A group of good looking young adults are on a vacation in the middle of nowhere when one of their cars blows a tire and Woody (Keith McDermott) goes in search of a repair shop. He comes across an abandoned station where he’s assaulted by an assortment of strange mannequins who move and cackle on their own. It seems their only motive is to see him dead. With his precarious situation still unknown to the rest of the group, the women go for a quick swim in the river. They are startled to find they are not alone. Mr. Slausen (Chuck Connors) convinces the group to hang out at his place while they wait for Woody’s return. Slausen’s pad doubles as a wax museum, a funhouse full of human figures if you will, including his dead wife. Slausen seems harmless enough, but he’s quite taken by the innocent looking Molly (Jocelyn Jones). He offers them a place to relax but warns against visiting the ominous house across the way, or they might regret it…

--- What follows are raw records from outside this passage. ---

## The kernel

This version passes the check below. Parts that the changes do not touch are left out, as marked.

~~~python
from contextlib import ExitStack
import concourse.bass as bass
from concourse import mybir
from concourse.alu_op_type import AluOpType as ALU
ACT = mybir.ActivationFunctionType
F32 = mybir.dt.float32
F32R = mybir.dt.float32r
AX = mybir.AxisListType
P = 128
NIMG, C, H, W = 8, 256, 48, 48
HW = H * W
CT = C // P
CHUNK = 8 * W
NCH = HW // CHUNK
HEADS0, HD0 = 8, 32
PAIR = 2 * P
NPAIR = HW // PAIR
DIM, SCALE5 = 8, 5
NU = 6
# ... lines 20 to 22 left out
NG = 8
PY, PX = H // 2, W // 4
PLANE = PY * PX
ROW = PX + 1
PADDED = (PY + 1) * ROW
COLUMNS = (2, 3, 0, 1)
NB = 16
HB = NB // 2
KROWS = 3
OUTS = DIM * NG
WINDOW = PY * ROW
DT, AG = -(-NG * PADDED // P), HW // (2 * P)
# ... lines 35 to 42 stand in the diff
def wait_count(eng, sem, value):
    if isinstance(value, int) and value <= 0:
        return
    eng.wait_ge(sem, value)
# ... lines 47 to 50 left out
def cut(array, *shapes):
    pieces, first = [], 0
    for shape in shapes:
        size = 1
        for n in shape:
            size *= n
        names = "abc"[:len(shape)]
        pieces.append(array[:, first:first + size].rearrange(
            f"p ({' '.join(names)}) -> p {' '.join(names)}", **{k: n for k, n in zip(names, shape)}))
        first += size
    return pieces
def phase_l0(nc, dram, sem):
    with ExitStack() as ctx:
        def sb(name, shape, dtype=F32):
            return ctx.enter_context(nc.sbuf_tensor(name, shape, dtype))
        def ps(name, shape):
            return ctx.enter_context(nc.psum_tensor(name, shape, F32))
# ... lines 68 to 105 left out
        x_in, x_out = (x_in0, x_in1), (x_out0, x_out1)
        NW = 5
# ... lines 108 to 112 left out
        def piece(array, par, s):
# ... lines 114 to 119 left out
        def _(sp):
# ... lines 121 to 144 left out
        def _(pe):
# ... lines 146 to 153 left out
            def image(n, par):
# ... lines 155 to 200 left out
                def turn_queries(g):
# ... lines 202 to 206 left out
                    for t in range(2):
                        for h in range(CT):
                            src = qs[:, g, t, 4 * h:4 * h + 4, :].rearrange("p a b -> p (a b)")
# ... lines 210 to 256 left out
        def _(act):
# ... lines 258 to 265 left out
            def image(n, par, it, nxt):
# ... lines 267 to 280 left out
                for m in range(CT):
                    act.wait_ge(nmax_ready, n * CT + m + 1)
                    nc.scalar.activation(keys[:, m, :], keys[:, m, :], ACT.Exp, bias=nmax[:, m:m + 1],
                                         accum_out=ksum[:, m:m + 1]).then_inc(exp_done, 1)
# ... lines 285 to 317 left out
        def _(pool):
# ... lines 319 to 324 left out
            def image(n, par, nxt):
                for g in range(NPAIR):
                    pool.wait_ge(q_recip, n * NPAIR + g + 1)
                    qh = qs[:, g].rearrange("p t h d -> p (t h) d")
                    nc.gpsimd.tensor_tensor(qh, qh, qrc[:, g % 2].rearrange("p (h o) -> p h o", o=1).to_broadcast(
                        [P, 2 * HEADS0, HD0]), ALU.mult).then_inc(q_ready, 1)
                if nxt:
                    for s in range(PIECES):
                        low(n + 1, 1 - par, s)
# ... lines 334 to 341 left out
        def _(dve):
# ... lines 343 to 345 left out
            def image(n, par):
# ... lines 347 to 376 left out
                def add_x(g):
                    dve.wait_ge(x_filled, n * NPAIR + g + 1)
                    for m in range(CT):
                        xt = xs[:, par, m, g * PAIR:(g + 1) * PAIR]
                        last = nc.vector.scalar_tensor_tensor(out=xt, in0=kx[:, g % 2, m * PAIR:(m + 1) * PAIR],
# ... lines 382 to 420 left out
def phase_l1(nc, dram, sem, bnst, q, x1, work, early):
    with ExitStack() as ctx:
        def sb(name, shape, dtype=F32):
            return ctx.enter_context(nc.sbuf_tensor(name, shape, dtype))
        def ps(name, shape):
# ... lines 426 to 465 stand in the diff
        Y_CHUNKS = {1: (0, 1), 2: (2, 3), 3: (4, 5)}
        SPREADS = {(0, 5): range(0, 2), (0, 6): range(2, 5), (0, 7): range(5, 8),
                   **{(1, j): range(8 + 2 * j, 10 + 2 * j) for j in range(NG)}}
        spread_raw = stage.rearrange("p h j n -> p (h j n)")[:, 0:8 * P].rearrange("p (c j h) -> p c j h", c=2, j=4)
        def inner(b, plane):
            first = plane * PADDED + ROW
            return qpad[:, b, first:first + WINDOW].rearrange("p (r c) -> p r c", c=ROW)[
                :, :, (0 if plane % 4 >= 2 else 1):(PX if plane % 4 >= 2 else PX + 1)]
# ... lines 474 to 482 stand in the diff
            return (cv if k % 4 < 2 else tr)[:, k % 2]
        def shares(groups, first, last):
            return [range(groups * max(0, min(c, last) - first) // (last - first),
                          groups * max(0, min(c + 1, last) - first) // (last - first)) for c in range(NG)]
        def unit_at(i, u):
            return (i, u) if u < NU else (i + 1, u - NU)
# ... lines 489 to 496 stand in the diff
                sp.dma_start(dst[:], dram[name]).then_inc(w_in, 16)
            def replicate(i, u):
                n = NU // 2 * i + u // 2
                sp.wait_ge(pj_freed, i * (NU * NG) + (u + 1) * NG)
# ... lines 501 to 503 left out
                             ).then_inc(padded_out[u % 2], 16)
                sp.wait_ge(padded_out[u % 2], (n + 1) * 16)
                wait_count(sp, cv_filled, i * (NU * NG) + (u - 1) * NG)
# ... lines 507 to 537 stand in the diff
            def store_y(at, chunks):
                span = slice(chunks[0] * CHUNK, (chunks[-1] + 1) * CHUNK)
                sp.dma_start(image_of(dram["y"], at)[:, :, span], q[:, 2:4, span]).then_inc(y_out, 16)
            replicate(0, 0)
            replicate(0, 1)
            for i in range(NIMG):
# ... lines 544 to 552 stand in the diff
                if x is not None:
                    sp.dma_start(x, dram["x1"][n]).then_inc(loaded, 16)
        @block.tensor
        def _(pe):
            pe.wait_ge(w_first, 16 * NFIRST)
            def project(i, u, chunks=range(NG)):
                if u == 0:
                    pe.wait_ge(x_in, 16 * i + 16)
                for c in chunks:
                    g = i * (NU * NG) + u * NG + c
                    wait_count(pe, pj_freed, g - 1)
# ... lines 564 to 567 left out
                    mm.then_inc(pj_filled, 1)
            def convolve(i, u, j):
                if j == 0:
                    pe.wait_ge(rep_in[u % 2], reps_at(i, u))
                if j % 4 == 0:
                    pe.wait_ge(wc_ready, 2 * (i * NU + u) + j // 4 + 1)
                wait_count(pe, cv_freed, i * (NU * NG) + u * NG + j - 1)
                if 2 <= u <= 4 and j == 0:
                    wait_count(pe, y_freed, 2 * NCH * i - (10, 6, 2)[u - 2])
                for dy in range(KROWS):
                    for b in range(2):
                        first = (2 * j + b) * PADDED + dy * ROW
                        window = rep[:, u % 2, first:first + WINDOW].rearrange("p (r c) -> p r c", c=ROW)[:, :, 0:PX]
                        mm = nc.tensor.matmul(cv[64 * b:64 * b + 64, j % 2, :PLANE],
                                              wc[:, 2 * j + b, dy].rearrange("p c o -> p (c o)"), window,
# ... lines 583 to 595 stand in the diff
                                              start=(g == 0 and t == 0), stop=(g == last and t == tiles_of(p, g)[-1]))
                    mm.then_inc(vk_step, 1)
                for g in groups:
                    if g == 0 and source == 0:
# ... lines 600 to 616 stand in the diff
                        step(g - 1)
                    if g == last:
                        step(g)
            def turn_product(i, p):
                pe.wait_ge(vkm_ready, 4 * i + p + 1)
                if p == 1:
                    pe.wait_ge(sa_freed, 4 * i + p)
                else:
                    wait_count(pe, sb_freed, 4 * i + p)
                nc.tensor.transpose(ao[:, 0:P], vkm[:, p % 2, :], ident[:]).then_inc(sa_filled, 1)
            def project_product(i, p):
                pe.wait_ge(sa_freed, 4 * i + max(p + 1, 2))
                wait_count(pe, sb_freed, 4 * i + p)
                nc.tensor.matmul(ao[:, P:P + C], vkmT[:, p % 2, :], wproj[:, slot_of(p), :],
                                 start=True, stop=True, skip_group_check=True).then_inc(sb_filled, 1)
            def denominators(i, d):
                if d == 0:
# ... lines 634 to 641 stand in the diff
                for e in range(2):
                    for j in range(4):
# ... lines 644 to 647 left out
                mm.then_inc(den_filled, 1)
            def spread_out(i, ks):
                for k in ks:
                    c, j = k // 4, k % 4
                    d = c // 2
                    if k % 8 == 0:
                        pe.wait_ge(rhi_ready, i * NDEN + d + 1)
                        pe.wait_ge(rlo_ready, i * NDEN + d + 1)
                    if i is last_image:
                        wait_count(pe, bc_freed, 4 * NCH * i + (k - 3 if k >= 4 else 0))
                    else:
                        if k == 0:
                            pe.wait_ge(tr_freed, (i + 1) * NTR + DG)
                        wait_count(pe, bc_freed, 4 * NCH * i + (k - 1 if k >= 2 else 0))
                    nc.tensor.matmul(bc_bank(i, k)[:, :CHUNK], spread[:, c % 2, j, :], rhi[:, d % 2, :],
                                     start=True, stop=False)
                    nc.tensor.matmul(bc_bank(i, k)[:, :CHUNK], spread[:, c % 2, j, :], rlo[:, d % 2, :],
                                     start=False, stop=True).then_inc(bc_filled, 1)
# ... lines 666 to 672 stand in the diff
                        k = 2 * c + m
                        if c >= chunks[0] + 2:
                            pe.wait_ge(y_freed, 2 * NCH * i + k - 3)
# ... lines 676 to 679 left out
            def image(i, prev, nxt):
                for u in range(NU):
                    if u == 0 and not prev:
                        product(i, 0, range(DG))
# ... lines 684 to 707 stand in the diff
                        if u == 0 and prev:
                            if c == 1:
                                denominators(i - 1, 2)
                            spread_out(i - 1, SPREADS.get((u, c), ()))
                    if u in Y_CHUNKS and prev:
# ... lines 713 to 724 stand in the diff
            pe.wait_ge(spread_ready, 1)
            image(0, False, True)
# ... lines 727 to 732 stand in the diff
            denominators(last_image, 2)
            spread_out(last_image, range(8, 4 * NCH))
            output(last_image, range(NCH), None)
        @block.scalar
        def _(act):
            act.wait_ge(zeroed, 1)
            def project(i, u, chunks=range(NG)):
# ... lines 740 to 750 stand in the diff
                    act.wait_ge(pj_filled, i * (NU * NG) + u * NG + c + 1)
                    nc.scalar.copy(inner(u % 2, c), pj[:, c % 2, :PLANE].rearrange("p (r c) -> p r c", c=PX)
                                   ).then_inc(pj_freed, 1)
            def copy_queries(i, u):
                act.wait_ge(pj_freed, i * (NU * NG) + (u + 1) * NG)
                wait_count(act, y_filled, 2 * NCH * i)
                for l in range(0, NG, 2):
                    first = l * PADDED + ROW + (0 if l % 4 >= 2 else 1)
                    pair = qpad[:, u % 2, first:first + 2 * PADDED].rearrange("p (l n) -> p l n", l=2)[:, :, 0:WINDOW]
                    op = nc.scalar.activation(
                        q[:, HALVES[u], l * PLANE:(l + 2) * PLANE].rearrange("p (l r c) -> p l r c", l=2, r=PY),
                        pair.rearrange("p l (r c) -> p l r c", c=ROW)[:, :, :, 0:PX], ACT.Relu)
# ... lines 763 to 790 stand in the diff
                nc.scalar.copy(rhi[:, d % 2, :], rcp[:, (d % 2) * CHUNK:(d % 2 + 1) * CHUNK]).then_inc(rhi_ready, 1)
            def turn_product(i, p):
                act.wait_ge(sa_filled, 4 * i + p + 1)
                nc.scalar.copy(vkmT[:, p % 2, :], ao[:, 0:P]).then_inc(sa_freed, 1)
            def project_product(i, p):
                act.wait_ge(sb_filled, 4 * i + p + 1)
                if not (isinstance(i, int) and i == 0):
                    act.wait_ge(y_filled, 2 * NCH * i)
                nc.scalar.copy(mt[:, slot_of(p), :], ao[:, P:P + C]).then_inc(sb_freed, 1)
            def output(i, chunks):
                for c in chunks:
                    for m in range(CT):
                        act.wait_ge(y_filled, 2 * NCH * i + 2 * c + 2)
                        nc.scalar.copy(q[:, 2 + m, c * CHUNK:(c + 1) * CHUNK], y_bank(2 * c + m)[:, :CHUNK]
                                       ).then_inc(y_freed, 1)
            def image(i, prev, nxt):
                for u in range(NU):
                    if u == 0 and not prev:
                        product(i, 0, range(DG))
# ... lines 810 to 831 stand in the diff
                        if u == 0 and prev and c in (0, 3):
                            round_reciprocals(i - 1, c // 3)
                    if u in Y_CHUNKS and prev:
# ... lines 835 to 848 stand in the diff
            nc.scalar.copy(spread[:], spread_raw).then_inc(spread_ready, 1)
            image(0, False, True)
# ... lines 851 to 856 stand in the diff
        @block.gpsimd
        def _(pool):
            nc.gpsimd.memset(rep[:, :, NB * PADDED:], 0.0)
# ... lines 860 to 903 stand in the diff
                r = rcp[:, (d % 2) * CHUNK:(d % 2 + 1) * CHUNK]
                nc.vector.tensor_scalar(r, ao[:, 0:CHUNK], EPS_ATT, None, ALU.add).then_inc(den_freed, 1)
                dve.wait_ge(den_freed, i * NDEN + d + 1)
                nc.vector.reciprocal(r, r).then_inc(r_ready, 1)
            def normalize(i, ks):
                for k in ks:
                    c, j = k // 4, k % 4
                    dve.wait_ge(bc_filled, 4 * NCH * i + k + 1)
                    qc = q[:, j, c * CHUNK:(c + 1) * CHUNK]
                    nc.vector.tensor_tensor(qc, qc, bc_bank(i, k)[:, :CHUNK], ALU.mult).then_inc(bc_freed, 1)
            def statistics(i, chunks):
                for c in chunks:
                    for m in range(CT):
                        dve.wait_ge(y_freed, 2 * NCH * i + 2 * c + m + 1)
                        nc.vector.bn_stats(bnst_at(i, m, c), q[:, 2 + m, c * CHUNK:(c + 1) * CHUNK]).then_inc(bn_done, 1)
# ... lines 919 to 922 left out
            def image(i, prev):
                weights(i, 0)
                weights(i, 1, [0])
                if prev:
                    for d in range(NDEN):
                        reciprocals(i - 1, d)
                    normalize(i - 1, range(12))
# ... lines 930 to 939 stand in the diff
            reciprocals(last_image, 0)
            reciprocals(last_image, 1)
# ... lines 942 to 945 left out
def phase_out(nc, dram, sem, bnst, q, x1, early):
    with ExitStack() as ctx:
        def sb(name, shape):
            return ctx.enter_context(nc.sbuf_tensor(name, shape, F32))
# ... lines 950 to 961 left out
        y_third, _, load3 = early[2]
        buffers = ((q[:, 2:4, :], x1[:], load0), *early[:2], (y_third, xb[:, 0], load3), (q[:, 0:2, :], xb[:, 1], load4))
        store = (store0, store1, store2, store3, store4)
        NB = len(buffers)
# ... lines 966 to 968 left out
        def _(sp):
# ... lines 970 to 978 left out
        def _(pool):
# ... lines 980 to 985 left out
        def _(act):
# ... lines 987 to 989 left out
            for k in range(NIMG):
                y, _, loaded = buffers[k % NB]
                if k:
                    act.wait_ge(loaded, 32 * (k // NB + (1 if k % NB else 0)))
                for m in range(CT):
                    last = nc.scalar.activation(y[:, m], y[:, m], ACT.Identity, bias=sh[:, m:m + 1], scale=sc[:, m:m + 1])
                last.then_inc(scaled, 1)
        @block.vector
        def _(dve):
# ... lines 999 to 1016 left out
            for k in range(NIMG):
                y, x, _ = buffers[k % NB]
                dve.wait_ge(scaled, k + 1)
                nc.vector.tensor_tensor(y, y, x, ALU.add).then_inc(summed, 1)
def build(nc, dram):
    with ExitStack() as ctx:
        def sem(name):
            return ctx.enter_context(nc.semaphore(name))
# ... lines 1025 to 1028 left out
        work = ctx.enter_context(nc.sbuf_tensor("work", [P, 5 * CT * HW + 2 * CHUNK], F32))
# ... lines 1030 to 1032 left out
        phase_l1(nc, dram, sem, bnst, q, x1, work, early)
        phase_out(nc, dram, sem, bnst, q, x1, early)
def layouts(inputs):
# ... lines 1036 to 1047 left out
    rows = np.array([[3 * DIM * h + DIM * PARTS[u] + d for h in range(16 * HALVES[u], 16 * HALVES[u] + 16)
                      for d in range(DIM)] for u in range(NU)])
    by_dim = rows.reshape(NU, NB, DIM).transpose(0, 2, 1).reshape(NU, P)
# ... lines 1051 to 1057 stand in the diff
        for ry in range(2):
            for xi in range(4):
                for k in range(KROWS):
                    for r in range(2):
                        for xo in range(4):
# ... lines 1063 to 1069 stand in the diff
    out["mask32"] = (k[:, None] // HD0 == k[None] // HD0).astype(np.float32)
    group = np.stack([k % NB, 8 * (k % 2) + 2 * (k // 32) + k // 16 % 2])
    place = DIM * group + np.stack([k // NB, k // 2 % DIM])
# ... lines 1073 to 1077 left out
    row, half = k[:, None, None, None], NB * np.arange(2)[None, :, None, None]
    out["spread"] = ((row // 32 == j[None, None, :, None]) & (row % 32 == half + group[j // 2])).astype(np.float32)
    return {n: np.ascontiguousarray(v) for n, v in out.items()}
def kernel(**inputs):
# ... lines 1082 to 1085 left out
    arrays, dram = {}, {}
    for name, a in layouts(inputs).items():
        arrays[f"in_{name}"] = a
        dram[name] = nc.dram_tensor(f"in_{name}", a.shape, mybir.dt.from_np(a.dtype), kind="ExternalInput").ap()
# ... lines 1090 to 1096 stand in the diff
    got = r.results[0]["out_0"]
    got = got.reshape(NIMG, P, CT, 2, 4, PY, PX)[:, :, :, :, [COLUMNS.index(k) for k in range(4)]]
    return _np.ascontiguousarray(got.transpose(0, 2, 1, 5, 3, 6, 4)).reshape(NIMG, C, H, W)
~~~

Upon first viewing, I admit I had a hard time with Tourist Trap’s whacked out sensibilities and couldn’t cotton to the illogical storyline. Upon a second glimpse, I began to understand the fever dream influenced story. It’s an atmospheric roller coaster ride with enough chills to hold your attention through the plot holes, which in retrospect are minor. Morose to the nth degree, once you decide to give yourself to the surrealistic world of gaping mannequin maws you’ll see what I mean.
The cast is appealing, especially Jocelyn Jones, who is well known to the B movie community as Claudia Jennings’s partner in crime in The Great Texas Dynamite Chase. She holds her own against the great Connors as she slips away into madness. She’s helped out by the rest of the winning cast including Tanya Roberts in one of her first films. Even the mannequins (some of which were played by mimes) take on their own persona and will stick in your mind’s eye hours after the film has ended. The colors and art direction are strong, proving that not all drive-in fare was made simply to fill seats.
A strange movie, heightened by Pino Dinaggio’s atmospheric score, Tourist Trap is the kind of slasher film that transcends its genre. This, my friends, is no Shrieker. A popcorn film filled with ambience, heart and tons of scary moments, even the most jaded film snobs will get something out of it.